Kubernetes Helm has the ability to work with remotely hosted Charts. While charts can be seen in the community provided charts, the charts themselves can be privately or separately hosted for an organization or individual.

There are currently 3 major ways to host your own chart repository:

  • Helm provides a means to generate a chart repository that can be hosted on a web server, object storage, or via a similar setup.
  • App Registry provides a system, similar to the handling of Docker images, to store charts. In this setup one can push or pull charts in a similar way to container images. There is a spec and Quay, the image hosting service, has implemented it.

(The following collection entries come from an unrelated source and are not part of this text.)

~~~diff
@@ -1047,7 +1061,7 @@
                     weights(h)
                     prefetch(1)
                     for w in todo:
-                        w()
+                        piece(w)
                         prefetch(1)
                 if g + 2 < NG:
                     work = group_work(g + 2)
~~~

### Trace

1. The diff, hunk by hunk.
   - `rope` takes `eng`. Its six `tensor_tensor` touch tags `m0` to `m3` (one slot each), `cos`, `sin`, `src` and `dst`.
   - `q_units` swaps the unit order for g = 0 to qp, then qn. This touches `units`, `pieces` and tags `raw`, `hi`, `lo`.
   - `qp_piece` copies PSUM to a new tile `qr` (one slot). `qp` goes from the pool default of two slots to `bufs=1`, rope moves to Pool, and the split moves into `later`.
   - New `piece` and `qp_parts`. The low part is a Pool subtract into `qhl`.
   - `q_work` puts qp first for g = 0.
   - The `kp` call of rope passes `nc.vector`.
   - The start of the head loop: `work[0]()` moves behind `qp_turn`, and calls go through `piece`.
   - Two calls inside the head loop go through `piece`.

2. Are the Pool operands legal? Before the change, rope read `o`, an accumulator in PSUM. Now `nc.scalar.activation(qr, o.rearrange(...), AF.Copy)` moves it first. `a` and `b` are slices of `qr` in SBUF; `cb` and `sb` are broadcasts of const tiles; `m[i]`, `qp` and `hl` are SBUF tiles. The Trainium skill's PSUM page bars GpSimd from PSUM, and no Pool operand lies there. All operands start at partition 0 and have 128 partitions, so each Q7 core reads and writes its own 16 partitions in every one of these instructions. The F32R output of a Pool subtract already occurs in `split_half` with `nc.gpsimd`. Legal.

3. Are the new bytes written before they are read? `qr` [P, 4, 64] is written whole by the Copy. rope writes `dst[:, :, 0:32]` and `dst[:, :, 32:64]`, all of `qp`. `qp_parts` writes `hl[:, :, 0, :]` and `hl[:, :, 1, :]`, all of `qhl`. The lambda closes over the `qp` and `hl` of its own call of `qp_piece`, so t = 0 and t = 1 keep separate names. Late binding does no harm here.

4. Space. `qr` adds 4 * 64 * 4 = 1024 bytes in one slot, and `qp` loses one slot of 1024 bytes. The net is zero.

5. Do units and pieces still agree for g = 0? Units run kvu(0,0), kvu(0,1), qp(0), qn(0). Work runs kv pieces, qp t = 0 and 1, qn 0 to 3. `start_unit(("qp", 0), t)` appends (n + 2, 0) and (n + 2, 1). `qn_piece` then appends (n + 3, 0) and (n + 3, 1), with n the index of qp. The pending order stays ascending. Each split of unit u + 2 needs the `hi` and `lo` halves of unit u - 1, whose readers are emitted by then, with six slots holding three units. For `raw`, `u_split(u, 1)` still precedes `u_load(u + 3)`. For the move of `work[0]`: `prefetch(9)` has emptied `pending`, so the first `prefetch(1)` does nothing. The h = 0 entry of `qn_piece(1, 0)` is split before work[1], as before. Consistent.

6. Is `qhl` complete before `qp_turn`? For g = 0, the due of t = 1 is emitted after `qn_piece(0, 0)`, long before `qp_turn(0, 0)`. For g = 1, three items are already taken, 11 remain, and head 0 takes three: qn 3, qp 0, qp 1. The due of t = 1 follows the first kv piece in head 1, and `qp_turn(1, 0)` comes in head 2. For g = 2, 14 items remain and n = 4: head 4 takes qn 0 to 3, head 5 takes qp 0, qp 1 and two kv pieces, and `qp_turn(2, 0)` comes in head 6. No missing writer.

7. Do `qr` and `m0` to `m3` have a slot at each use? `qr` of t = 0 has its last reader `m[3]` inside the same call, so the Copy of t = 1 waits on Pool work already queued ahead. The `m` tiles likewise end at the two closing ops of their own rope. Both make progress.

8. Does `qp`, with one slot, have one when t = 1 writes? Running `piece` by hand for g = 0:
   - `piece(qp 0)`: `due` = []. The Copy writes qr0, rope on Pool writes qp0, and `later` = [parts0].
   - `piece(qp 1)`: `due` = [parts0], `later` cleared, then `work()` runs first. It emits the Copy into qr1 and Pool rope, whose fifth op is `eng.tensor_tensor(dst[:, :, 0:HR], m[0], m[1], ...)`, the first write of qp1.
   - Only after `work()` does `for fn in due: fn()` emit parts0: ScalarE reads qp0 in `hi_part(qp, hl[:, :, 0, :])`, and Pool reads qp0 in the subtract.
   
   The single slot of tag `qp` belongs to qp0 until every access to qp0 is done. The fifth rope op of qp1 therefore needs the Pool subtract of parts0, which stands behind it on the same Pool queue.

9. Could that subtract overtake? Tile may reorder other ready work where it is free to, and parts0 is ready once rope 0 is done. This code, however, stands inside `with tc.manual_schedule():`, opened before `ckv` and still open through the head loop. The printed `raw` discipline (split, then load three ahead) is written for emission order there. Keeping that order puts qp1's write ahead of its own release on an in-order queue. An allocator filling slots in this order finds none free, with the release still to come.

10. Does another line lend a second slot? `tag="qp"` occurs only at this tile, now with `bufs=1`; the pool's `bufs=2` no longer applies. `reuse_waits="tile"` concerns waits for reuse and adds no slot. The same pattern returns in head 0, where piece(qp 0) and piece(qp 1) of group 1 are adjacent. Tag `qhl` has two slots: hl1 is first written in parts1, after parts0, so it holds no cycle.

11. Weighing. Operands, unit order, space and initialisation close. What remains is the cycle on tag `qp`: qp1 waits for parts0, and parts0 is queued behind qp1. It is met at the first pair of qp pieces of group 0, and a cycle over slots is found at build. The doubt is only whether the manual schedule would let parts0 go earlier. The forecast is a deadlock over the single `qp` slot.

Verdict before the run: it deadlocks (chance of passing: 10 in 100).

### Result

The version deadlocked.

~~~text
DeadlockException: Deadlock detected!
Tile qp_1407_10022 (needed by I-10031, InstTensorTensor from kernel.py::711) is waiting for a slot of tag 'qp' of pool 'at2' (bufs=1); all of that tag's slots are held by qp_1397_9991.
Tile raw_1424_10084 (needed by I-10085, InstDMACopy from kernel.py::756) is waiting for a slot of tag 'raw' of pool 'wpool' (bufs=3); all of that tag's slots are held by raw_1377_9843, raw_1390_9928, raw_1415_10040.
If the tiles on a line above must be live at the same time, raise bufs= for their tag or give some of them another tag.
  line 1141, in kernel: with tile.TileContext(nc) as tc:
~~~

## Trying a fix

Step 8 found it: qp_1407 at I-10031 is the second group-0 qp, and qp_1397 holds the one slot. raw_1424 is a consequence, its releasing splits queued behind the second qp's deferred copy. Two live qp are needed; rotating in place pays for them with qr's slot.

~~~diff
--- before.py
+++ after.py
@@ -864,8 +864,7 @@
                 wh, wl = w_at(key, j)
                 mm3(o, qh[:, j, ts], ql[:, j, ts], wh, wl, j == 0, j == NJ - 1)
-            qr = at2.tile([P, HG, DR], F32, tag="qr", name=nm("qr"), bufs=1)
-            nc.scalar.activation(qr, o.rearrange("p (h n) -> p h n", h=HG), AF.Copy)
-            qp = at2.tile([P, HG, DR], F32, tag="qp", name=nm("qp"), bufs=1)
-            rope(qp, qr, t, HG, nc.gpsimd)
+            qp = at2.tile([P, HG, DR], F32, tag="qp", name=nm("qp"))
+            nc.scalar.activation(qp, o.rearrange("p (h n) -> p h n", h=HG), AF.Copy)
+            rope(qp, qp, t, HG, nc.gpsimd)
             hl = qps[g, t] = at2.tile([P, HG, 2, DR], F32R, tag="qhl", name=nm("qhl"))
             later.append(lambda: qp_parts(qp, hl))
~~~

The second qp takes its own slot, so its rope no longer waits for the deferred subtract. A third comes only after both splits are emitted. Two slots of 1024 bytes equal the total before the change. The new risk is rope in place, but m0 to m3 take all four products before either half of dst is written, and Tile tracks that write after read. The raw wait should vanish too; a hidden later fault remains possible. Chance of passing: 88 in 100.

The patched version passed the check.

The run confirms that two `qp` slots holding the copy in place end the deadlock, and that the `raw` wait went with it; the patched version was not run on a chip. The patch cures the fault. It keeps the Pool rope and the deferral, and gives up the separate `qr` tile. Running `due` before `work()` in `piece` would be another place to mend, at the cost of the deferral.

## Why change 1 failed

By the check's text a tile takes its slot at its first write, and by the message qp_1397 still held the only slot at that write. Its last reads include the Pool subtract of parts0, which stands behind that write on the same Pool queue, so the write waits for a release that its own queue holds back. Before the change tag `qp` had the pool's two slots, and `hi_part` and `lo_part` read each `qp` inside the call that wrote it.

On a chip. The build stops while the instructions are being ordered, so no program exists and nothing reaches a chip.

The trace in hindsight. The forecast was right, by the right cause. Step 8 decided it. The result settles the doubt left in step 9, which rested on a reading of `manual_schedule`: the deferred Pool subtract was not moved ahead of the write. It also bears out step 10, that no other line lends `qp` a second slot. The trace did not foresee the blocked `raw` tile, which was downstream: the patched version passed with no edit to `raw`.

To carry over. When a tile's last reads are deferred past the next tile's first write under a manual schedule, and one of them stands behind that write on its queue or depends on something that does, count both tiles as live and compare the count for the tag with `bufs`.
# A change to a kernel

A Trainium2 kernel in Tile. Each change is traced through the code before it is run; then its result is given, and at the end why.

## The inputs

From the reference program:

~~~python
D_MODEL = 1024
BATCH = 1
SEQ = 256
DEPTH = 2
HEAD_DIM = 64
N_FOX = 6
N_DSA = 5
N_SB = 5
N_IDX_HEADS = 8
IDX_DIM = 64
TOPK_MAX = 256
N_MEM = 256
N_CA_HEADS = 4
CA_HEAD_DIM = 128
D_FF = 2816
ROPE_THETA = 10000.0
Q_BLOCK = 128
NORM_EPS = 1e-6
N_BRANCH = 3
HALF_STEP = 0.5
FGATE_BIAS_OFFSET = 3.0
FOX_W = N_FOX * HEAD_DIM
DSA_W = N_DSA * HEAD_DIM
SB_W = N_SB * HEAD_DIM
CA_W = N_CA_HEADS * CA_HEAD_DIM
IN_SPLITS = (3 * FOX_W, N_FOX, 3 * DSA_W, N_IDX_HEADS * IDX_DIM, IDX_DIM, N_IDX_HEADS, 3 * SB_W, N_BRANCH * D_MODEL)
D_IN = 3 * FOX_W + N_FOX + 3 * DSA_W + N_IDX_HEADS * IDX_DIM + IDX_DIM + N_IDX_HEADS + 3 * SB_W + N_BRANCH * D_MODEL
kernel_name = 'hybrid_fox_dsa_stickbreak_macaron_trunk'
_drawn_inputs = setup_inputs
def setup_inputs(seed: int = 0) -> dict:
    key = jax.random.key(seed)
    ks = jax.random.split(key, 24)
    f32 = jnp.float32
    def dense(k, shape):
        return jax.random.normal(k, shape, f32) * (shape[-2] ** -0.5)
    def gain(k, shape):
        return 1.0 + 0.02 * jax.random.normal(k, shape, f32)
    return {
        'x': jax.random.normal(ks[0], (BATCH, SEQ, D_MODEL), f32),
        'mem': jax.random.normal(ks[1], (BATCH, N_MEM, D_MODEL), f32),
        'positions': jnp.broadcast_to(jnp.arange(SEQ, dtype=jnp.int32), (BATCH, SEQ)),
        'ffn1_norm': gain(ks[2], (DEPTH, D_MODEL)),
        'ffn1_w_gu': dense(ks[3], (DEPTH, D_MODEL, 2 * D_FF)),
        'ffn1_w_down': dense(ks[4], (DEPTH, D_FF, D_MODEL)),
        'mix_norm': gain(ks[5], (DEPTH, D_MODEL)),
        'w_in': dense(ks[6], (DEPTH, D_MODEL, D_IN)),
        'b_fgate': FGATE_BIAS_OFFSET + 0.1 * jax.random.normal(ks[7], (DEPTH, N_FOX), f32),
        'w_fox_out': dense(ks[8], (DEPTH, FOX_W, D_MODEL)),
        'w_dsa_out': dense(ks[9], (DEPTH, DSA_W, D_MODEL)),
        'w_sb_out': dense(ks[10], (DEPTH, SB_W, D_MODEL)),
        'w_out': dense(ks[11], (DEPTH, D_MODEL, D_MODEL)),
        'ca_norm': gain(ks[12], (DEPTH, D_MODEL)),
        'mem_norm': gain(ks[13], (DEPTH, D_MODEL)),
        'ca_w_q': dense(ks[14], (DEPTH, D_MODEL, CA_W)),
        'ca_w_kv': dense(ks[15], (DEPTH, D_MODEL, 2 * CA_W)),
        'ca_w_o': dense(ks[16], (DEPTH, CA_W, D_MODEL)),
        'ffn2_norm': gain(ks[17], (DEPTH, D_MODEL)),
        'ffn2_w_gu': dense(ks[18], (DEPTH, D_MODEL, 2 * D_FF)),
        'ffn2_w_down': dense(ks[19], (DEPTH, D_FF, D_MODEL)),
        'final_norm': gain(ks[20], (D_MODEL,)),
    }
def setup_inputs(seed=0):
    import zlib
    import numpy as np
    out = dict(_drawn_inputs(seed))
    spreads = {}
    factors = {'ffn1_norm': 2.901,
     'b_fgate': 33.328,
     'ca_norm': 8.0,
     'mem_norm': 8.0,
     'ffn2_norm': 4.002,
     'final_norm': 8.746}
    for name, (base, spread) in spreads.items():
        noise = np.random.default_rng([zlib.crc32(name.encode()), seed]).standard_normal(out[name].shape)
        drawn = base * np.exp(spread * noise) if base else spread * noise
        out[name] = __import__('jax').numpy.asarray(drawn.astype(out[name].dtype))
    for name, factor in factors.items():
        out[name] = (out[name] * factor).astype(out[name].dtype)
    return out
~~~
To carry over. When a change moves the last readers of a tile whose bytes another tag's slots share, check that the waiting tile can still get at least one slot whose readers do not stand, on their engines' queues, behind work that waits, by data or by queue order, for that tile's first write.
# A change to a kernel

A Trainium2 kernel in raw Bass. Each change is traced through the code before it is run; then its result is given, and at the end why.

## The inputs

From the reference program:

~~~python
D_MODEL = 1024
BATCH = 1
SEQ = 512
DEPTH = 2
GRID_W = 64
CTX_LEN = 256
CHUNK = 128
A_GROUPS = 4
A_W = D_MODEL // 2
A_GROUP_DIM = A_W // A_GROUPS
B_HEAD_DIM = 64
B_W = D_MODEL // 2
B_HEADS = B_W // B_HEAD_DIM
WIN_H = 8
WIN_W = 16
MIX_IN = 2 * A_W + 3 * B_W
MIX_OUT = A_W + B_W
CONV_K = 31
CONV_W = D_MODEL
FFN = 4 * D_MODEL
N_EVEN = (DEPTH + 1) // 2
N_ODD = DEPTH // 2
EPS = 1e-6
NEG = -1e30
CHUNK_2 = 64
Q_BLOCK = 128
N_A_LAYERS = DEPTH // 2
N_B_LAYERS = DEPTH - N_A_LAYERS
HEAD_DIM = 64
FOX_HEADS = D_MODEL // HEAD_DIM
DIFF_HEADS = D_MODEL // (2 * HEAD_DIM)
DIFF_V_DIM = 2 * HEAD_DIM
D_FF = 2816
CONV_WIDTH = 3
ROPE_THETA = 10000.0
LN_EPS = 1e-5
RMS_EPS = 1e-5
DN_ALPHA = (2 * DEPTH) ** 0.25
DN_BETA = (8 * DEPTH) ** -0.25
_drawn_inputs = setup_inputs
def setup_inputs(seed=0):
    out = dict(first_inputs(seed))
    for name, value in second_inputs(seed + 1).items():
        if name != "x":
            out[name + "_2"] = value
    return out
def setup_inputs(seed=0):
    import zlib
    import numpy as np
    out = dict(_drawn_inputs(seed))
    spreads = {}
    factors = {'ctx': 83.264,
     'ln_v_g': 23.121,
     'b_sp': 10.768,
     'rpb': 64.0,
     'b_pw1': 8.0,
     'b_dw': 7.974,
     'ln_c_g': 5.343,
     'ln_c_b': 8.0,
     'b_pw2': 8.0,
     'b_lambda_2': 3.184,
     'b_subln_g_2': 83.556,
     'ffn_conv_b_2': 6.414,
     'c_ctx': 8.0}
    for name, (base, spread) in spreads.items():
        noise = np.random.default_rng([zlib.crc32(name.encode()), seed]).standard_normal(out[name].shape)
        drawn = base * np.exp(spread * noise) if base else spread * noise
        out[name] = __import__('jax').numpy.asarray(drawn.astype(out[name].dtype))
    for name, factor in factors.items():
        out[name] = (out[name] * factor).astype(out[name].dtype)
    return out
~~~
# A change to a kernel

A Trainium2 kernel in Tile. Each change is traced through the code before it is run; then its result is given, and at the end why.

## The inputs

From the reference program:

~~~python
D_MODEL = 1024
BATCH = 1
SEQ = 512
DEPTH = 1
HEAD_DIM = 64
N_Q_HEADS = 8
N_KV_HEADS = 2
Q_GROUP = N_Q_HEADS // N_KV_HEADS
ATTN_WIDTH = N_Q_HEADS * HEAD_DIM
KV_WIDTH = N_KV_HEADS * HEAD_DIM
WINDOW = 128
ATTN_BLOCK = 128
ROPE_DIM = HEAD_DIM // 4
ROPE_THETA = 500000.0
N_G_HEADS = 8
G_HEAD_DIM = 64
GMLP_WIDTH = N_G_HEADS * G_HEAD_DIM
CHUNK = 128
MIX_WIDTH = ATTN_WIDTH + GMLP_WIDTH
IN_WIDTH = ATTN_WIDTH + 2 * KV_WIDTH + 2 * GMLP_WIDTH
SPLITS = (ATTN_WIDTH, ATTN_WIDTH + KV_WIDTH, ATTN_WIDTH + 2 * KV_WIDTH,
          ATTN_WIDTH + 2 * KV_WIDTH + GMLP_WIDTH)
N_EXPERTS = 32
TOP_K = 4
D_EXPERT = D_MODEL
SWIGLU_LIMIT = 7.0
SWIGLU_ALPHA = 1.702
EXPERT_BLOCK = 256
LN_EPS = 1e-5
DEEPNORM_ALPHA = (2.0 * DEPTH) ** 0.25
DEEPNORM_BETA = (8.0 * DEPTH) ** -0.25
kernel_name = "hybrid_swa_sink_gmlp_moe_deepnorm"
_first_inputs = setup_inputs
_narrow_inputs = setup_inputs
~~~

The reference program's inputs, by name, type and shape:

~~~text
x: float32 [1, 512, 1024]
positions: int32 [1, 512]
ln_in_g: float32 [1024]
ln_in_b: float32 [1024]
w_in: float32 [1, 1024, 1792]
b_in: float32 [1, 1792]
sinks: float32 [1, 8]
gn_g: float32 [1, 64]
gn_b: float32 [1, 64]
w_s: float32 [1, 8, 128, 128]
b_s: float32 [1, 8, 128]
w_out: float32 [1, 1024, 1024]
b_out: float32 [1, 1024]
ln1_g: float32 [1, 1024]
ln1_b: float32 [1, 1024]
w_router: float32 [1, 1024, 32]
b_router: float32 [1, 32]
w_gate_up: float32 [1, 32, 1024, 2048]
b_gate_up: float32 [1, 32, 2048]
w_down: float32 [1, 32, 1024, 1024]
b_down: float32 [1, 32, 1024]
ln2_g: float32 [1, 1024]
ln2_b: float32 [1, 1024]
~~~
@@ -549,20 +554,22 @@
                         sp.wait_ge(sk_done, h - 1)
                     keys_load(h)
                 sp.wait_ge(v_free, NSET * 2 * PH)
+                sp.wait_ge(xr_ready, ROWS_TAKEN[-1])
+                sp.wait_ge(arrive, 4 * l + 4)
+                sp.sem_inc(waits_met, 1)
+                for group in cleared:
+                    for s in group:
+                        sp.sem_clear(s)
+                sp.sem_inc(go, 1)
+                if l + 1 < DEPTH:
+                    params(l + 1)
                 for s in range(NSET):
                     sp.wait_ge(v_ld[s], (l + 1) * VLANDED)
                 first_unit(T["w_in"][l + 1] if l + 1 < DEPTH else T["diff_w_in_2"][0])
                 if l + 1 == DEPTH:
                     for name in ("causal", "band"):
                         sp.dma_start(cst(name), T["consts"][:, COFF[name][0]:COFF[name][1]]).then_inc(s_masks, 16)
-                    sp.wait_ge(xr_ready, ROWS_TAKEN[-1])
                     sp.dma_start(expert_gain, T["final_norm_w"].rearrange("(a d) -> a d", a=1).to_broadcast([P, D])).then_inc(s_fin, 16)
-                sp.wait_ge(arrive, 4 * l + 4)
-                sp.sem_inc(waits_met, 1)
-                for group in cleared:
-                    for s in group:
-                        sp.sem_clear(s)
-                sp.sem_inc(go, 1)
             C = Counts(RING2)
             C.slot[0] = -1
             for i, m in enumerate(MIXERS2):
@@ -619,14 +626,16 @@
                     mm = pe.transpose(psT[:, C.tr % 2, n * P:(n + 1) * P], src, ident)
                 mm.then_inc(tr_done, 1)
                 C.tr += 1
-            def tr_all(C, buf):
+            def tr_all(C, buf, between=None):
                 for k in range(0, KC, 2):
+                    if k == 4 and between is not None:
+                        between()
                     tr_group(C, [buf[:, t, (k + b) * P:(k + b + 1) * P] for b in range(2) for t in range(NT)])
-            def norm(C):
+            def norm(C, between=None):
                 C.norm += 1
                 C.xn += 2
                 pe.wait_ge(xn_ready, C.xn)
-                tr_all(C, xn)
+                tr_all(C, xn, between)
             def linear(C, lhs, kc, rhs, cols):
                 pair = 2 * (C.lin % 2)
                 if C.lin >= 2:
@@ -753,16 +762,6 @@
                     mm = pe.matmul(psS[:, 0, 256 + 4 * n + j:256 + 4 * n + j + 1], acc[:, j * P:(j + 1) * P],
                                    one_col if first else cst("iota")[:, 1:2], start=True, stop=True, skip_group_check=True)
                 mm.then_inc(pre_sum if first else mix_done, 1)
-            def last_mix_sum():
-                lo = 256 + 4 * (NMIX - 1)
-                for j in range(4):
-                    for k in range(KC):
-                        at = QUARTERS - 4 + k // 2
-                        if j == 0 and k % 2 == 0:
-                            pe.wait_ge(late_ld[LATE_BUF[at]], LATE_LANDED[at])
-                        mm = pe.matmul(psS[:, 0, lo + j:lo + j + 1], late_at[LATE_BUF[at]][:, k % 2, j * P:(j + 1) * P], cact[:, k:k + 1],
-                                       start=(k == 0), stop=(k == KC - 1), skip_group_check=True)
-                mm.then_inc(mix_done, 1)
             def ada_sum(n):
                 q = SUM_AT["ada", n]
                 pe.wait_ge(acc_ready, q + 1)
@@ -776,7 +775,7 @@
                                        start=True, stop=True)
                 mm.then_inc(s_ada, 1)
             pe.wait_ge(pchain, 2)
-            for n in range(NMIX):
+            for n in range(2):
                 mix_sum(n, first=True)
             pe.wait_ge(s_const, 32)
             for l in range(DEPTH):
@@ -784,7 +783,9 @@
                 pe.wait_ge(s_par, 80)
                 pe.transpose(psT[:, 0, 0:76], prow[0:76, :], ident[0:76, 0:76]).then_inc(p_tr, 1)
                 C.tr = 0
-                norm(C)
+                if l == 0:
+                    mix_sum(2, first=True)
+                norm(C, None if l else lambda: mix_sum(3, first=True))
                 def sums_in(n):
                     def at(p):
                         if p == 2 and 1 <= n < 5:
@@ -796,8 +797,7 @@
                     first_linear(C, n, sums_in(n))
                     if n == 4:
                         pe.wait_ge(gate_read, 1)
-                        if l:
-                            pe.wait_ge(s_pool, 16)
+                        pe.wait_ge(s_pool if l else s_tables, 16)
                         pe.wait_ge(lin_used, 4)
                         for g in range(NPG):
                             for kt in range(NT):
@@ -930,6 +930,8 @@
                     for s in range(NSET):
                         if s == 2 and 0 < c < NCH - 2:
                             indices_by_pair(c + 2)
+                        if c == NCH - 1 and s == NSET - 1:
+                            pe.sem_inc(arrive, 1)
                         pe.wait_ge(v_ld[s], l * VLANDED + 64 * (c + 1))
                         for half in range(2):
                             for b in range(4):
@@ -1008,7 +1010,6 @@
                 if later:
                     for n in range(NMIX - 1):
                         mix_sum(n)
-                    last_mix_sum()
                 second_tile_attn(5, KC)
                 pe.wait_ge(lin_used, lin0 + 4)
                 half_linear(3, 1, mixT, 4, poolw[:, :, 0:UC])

For Helm to interact with this API a plugin is required.
  • Recently, ChartMuseum came into existance. ChartMuseum provides an API to push charts into a system that then leverages the out of the box APIs Helm works with.

Requirements

This document looks to capture requirements for what a chart repository needs to include with details to help an implementor. A good requirement can be implemented by more than one different system. This is not looking to caputure how the system should work but rather what it should include.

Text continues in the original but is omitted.